Leitsatz

§ 152 Abs. 2 der Abgabenordnung verstößt nicht gegen die Unschuldsvermutung gemäß Art. 6 Abs. 2 der Europäischen Menschenrechtskonvention.

 

Normenkette

§ 152 Abs. 2 AO, Art. 6 Abs. 2 EMRK

 

Sachverhalt

Die Entscheidung ist ohne Tatbestand ergangen. Auch die Vorentscheidung (Niedersächsisches FG, Urteil vom 20.7.2022, 4 K 212/20, Haufe-Index XXXXXX) ist nicht veröffentlicht, sodass der Sachverhalt nicht referiert werden kann. Den Entscheidungsgründen lässt sich nur entnehmen, dass gegen den Kläger ein Verspätungszuschlag von 275 EUR festgesetzt worden war, wobei der Mindestbetrag von 25 EUR je Monat zum Ansatz gelangt war.

 

Entscheidung

Der BFH hat die Revision nicht zugelassen, weil die von den Klägern aufgeworfene Rechtsfrage im Ergebnis so zu beantworten war, wie sie das FG beantwortet hatte. Andere Gründe für die Zulassung der Revision waren schon nicht ausreichend dargelegt.

 

Hinweis

Streitig war, ob der Verspätungszuschlag nach § 152 Abs. 2 AO eine Sanktion mit Strafcharakter ist mit der Folge, dass Art. 6 Abs. 2 EMRK anwendbar ist.
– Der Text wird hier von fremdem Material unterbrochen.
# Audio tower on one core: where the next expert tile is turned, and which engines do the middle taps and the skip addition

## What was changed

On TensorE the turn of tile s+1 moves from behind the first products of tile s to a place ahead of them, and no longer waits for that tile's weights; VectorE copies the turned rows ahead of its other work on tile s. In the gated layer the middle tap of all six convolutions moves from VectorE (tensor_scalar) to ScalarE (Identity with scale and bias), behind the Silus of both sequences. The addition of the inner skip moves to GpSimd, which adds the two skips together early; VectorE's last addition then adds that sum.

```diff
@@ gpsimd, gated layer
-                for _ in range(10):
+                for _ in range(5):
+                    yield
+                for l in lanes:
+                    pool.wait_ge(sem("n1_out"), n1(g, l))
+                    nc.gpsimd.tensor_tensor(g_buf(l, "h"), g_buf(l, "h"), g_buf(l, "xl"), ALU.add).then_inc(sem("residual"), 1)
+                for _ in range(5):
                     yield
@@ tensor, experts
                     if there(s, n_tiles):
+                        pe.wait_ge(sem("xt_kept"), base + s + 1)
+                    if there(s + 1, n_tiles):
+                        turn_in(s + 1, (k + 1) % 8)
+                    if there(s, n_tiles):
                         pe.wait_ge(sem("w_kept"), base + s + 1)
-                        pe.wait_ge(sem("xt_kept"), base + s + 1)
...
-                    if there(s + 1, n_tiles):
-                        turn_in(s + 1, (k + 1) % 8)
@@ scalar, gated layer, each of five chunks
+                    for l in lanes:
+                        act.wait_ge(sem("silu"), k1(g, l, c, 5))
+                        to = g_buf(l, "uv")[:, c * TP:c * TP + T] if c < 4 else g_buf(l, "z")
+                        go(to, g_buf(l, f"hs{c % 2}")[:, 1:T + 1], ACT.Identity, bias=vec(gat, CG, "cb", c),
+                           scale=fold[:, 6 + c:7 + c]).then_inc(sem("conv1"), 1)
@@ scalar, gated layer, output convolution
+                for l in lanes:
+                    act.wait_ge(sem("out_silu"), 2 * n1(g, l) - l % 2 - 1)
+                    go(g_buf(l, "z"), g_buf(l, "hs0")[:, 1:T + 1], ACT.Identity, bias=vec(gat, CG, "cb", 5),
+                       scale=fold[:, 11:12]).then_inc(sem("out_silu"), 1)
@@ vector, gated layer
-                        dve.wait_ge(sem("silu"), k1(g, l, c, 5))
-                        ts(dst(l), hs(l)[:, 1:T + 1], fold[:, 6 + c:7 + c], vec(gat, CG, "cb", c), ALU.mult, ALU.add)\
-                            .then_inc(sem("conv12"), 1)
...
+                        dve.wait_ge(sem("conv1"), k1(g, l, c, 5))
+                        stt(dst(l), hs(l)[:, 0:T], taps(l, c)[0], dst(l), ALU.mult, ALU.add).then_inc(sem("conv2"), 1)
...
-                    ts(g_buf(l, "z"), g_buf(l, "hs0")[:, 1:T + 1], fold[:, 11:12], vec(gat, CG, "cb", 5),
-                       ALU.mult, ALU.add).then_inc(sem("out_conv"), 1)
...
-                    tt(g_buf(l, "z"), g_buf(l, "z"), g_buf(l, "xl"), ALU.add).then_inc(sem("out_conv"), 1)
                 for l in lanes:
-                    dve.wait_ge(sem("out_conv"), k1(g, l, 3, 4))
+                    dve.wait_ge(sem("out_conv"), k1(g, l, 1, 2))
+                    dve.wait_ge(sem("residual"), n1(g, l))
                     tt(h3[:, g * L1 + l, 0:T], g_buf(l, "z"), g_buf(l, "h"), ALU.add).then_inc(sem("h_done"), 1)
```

Dann, so die Kläger, müsse die Vorschrift konventionskonform dahin ausgelegt werden, dass sich der Steuerpflichtige für die nicht fristgerechte Abgabe der Steuererklärung entschuldigen könne oder dass auf der Rechtsfolgenseite Ermessen ausgeübt werden müsse.

1. Der X. Senat des BFH hat das in § 22a Abs. 5 Satz 1 EStG vorgesehene Verspätungsgeld am Maßstab des § 6 EMRK gemessen und entschieden, dass die Sanktion nicht dem Bereich des Strafrechts zuzurechnen sei (BFH, Urteil vom 20.2.2019, X R 32/17, BFH/NV 2019, 987, BFH/PR 2019, 214). Eine entsprechende Überprüfung des § 152 Abs. 2 AO fehlte bislang.

2. Der VIII. Senat hat dies nun in Form einer Beschwerdeentscheidung nachgeholt. Die EMRK ist grundsätzlich anwendbar. Es handelt sich um einfaches Recht (völkerrechtlicher Vertrag).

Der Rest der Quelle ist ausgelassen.